Freedom of Association

The law provides for freedom of association, and the government generally respected the law, although there were some conditions.

No prior authorization is required to form an association, but the Ministry of Interior must be notified in order that the entity be recognized as legal and verify that it respects public order, public morals, and state security. The ministry then issues a receipt. The ministry sometimes imposed additional and inconsistent restrictions and requirements and withheld receipts, turning the notification process into an actual approval process. In some cases the ministry sent notification of formation papers to the security forces to initiate inquiries on an organization's founding members. Organizations must invite ministry representatives to any general assembly where members vote on bylaws, amendments, or positions on the board of directors. The ministry must then validate the vote or election; failure to do so could result in the dissolution of the organization, possible only by a decree issued by the Council of Ministers.
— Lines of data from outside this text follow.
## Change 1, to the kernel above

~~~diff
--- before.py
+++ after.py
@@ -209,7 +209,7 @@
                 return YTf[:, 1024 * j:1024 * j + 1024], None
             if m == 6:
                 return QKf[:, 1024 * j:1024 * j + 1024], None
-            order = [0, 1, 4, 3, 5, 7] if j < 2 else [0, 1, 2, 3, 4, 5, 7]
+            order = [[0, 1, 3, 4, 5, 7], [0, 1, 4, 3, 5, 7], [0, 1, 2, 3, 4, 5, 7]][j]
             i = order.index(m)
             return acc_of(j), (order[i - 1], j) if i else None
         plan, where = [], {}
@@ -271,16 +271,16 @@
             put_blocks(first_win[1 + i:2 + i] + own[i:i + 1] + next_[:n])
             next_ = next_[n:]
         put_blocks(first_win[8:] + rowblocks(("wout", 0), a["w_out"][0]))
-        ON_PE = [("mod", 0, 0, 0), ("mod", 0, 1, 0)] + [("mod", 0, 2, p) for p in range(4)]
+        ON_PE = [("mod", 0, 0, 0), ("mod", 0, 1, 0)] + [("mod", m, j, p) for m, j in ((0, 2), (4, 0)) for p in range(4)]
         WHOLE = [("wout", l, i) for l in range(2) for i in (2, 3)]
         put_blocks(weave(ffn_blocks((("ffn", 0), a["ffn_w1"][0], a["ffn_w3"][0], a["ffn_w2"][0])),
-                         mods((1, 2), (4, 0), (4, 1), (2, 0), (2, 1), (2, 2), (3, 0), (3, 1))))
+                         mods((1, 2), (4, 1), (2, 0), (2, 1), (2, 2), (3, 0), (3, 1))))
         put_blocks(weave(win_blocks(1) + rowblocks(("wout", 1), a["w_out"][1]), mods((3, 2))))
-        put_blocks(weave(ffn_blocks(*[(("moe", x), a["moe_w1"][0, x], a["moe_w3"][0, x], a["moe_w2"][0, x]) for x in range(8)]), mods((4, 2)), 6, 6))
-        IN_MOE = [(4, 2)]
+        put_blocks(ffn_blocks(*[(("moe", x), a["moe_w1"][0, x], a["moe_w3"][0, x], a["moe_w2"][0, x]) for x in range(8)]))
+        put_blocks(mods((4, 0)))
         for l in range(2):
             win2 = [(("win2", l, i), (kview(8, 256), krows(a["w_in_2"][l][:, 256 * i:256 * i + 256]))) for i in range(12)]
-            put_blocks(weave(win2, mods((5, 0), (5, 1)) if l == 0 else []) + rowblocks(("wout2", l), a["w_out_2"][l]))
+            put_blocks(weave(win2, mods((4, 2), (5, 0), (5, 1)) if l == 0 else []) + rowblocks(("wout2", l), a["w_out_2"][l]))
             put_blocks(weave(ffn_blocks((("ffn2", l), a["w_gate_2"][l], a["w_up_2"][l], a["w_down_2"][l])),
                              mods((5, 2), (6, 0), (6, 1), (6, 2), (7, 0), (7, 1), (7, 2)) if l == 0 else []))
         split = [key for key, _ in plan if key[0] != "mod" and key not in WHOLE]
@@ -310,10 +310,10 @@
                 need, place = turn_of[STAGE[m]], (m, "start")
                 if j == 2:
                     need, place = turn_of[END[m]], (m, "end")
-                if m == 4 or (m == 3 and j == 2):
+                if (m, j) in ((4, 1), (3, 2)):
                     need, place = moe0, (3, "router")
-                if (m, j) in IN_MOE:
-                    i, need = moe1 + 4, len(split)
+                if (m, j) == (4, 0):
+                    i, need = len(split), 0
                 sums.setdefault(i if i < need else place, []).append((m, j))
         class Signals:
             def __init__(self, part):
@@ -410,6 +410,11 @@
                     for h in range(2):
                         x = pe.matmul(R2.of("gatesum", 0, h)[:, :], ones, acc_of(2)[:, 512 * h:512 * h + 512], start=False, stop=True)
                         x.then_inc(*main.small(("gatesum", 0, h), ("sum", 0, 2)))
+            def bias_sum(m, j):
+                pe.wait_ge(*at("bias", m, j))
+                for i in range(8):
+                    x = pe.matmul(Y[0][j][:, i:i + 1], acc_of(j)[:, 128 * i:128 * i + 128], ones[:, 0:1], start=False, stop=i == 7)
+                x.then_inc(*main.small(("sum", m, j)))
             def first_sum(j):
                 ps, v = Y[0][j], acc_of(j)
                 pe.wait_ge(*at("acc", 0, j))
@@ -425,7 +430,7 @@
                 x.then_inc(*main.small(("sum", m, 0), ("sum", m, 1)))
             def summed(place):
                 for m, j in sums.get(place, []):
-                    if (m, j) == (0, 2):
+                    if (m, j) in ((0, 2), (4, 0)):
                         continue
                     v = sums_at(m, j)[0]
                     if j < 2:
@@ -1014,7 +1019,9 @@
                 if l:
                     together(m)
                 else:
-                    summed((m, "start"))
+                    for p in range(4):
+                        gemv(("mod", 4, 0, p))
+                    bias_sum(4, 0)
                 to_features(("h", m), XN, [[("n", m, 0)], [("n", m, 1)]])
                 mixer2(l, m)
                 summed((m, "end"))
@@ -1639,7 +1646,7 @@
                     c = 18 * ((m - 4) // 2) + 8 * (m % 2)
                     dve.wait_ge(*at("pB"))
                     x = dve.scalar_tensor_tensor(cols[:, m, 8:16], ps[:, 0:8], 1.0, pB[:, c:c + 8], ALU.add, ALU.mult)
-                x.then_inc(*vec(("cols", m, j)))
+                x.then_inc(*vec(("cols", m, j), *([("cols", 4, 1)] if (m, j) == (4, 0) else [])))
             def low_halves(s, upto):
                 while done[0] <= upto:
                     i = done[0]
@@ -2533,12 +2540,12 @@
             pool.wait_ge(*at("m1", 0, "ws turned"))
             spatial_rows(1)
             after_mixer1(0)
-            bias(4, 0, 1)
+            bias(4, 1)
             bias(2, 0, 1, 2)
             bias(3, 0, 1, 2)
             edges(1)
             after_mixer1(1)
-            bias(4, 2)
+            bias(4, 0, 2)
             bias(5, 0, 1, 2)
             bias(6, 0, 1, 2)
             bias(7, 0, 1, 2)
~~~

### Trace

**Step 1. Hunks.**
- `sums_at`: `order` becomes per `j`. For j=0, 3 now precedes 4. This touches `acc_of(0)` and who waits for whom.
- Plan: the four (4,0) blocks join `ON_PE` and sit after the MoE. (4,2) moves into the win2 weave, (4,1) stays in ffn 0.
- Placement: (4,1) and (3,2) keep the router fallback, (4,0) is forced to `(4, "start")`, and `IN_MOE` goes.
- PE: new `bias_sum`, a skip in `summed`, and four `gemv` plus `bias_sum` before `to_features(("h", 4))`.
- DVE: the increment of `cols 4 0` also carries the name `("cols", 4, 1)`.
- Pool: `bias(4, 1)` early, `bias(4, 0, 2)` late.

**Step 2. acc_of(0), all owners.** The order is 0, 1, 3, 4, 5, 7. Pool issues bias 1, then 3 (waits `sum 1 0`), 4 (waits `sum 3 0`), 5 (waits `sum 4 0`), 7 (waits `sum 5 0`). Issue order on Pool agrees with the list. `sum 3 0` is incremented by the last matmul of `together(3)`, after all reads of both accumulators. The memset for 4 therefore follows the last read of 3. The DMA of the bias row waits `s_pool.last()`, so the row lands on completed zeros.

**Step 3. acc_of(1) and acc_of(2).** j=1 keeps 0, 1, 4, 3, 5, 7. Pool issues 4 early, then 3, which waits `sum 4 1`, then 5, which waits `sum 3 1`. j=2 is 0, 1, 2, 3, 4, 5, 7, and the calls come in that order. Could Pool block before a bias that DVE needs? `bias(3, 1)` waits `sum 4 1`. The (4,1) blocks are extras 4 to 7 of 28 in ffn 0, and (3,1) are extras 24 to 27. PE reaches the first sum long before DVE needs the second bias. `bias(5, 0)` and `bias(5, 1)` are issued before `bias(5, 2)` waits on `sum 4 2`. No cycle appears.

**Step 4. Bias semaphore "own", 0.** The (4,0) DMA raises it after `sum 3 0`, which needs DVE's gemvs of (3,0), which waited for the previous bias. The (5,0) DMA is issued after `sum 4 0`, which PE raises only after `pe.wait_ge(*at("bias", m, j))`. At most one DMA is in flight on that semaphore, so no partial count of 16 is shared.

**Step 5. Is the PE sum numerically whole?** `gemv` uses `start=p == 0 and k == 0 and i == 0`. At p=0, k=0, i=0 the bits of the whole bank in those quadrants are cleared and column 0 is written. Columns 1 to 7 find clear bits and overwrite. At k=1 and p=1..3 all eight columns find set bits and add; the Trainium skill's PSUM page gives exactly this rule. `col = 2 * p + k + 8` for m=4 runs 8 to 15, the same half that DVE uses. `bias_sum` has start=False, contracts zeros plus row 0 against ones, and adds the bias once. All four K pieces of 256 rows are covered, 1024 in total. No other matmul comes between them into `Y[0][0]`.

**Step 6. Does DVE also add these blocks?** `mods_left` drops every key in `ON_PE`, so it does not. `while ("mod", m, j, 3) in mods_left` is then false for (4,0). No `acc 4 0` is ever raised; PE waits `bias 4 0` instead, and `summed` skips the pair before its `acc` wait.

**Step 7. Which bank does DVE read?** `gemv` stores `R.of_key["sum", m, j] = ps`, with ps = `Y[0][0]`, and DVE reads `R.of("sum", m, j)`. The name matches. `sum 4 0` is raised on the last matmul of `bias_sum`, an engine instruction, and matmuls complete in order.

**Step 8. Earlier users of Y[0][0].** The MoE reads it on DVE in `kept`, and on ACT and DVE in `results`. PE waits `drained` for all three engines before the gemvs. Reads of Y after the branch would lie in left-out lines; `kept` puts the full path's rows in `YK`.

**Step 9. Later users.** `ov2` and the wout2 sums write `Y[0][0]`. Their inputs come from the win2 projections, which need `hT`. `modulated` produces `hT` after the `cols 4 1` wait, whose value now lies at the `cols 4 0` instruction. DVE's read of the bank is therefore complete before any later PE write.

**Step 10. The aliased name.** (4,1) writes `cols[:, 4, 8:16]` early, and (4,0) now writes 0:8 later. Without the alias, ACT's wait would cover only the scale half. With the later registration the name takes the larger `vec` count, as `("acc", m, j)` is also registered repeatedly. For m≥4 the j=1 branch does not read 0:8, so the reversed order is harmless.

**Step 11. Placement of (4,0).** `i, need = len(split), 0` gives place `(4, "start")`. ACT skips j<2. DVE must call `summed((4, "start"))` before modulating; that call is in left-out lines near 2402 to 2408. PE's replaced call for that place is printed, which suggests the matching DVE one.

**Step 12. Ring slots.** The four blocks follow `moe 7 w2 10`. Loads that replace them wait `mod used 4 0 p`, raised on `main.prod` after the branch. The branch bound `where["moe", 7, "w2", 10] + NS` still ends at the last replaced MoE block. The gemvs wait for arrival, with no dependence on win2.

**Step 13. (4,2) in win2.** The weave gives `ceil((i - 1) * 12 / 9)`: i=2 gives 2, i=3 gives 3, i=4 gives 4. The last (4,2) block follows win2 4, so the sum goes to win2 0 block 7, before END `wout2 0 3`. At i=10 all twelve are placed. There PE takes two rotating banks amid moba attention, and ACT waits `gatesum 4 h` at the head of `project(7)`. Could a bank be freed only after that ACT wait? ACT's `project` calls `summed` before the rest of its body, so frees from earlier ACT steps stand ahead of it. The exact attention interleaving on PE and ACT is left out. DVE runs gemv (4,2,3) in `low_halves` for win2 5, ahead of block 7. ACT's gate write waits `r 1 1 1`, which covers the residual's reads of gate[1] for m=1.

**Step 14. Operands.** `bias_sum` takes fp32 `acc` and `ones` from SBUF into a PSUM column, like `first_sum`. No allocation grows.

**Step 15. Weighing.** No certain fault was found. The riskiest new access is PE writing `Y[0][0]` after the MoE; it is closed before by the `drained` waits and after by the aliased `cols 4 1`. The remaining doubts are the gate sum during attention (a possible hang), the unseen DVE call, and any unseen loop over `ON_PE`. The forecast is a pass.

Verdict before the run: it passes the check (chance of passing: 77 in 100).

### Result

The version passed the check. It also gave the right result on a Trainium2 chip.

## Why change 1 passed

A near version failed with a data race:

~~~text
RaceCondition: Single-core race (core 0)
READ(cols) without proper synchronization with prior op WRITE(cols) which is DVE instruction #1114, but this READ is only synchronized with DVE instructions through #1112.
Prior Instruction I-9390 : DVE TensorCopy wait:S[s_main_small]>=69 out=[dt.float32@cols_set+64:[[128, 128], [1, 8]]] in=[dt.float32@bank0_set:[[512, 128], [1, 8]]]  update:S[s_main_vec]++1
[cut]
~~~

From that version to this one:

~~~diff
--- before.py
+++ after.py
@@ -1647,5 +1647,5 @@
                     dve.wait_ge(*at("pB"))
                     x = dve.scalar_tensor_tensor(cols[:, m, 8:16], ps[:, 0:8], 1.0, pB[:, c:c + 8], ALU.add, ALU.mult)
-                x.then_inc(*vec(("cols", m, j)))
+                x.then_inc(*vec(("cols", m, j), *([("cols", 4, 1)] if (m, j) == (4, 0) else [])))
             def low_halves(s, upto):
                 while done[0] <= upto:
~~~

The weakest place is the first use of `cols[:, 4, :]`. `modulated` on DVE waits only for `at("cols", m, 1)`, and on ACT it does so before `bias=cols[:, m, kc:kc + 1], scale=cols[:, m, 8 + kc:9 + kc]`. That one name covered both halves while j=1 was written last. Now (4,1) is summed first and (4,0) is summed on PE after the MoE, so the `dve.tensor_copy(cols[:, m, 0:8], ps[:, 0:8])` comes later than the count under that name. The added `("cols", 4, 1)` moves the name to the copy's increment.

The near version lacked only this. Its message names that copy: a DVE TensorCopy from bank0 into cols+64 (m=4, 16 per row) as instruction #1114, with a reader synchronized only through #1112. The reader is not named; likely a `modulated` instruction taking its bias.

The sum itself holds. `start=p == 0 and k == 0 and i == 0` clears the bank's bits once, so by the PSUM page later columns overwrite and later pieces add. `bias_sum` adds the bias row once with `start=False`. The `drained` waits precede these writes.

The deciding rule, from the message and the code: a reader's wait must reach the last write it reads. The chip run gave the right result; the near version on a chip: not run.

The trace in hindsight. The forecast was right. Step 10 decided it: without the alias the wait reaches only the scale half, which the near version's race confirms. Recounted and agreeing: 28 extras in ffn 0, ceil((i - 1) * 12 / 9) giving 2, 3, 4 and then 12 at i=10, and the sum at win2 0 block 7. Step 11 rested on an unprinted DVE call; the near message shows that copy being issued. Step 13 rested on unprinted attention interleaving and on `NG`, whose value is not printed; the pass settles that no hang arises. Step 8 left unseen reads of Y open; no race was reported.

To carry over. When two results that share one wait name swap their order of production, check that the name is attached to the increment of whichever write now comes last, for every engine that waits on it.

The cabinet must license all political parties (see section 3).

NGOs in areas under the sway of Hizballah forces faced harassment and intimidation.

c. Freedom of Religion

See the Department of State's International Religious Freedom Report.

d. Freedom of Movement, Internally Displaced Persons, Protection of Refugees, and Stateless Persons

The law provides for freedom of internal movement, foreign travel, emigration, and repatriation, and the government generally respected these rights for citizens but placed limitations on the rights of Palestinian refugees. The Office of the UN High Commissioner for Refugees (UNHCR) provided protection and support to more than 10,000 non-Palestinian refugees and asylum seekers, 82 percent of whom were from Iraq. Additionally, the UNHCR provided support to an estimated 172,900 displaced Syrians. The UN Relief and Works Agency for Palestine Refugees in the Near East (UNRWA) provided assistance specifically to Palestinian refugees. The government cooperated with the UNHCR, UNRWA, and other humanitarian organizations in providing protection and assistance to internally displaced persons (IDPs), refugees, returning refugees, asylum seekers, and other persons of concern.

In-country Movement: The government maintained security checkpoints, primarily in military and other restricted areas. Government forces were usually unable to enforce the law in the predominantly Hizballah-controlled Beirut southern suburbs and did not typically enter Palestinian refugee camps. On September 7 and 13, the LAF raided the Beirut southern suburbs and arrested several individuals from the al-Maqdad family, including the spokesperson Maher al-Maqdad, for kidnapping Syrians and a Turkish national, Tufan Tekan, as collateral for the release of their relative in Syria.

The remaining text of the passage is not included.